■ **WHAT YOU ARE ASKED TO DO**: Everything from the first line below through the line with "The line that" is to be transcribed exactly, and nothing past it.

■ **EXERCISE DATA**:
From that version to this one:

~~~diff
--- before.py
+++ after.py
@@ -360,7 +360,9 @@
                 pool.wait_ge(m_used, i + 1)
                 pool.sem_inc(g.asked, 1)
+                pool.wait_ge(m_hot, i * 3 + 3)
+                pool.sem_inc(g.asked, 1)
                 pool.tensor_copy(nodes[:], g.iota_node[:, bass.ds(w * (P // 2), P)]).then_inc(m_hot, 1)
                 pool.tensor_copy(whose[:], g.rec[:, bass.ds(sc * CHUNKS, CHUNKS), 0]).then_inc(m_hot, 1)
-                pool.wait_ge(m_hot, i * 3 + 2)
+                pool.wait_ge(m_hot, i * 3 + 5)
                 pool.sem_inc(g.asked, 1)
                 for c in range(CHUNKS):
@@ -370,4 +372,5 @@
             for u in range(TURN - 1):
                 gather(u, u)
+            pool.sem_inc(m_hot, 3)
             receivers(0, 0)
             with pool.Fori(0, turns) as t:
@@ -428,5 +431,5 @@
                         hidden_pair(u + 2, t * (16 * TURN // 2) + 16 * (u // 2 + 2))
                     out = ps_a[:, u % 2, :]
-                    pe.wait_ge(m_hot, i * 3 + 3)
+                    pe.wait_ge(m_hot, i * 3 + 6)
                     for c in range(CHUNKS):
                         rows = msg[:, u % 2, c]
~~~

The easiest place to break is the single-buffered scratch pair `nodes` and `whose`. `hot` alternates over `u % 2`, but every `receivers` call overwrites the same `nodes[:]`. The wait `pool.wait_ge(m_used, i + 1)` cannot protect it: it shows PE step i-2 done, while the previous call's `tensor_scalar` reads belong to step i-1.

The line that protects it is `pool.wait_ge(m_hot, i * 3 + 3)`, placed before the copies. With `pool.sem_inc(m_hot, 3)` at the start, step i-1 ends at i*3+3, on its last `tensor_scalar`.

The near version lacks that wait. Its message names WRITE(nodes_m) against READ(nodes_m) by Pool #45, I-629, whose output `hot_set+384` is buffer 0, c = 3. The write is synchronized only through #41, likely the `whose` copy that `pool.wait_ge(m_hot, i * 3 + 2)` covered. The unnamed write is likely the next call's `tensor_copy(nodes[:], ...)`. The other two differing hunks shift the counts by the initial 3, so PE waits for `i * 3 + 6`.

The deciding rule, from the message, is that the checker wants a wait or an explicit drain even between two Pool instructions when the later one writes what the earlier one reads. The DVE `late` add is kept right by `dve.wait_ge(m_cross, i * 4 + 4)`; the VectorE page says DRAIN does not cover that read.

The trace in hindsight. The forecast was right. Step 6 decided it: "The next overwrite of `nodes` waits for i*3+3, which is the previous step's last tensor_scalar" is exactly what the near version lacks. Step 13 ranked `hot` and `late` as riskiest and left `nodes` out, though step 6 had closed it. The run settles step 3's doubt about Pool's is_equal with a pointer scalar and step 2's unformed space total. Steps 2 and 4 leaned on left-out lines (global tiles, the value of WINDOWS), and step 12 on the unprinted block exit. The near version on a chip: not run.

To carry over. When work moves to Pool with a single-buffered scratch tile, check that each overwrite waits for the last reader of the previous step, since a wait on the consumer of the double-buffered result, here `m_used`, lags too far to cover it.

■ **REPLY TO THE TASK**:
From that version to this one:

~~~diff
--- before.py
+++ after.py
@@ -360,7 +360,9 @@
                 pool.wait_ge(m_used, i + 1)
                 pool.sem_inc(g.asked, 1)
+                pool.wait_ge(m_hot, i * 3 + 3)
+                pool.sem_inc(g.asked, 1)
                 pool.tensor_copy(nodes[:], g.iota_node[:, bass.ds(w * (P // 2), P)]).then_inc(m_hot, 1)
                 pool.tensor_copy(whose[:], g.rec[:, bass.ds(sc * CHUNKS, CHUNKS), 0]).then_inc(m_hot, 1)
-                pool.wait_ge(m_hot, i * 3 + 2)
+                pool.wait_ge(m_hot, i * 3 + 5)
                 pool.sem_inc(g.asked, 1)
                 for c in range(CHUNKS):
@@ -370,4 +372,5 @@
             for u in range(TURN - 1):
                 gather(u, u)
+            pool.sem_inc(m_hot, 3)
             receivers(0, 0)
             with pool.Fori(0, turns) as t:
@@ -428,5 +431,5 @@
                         hidden_pair(u + 2, t * (16 * TURN // 2) + 16 * (u // 2 + 2))
                     out = ps_a[:, u % 2, :]
-                    pe.wait_ge(m_hot, i * 3 + 3)
+                    pe.wait_ge(m_hot, i * 3 + 6)
                     for c in range(CHUNKS):
                         rows = msg[:, u % 2, c]
~~~

The easiest place to break is the single-buffered scratch pair `nodes` and `whose`. `hot` alternates over `u % 2`, but every `receivers` call overwrites the same `nodes[:]`. The wait `pool.wait_ge(m_used, i + 1)` cannot protect it: it shows PE step i-2 done, while the previous call's `tensor_scalar` reads belong to step i-1.

The line that protects it is `pool.wait_ge(m_hot, i * 3 + 3)`, placed before the copies. With `pool.sem_inc(m_hot, 3)` at the start, step i-1 ends at i*3+3, on its last `tensor_scalar`.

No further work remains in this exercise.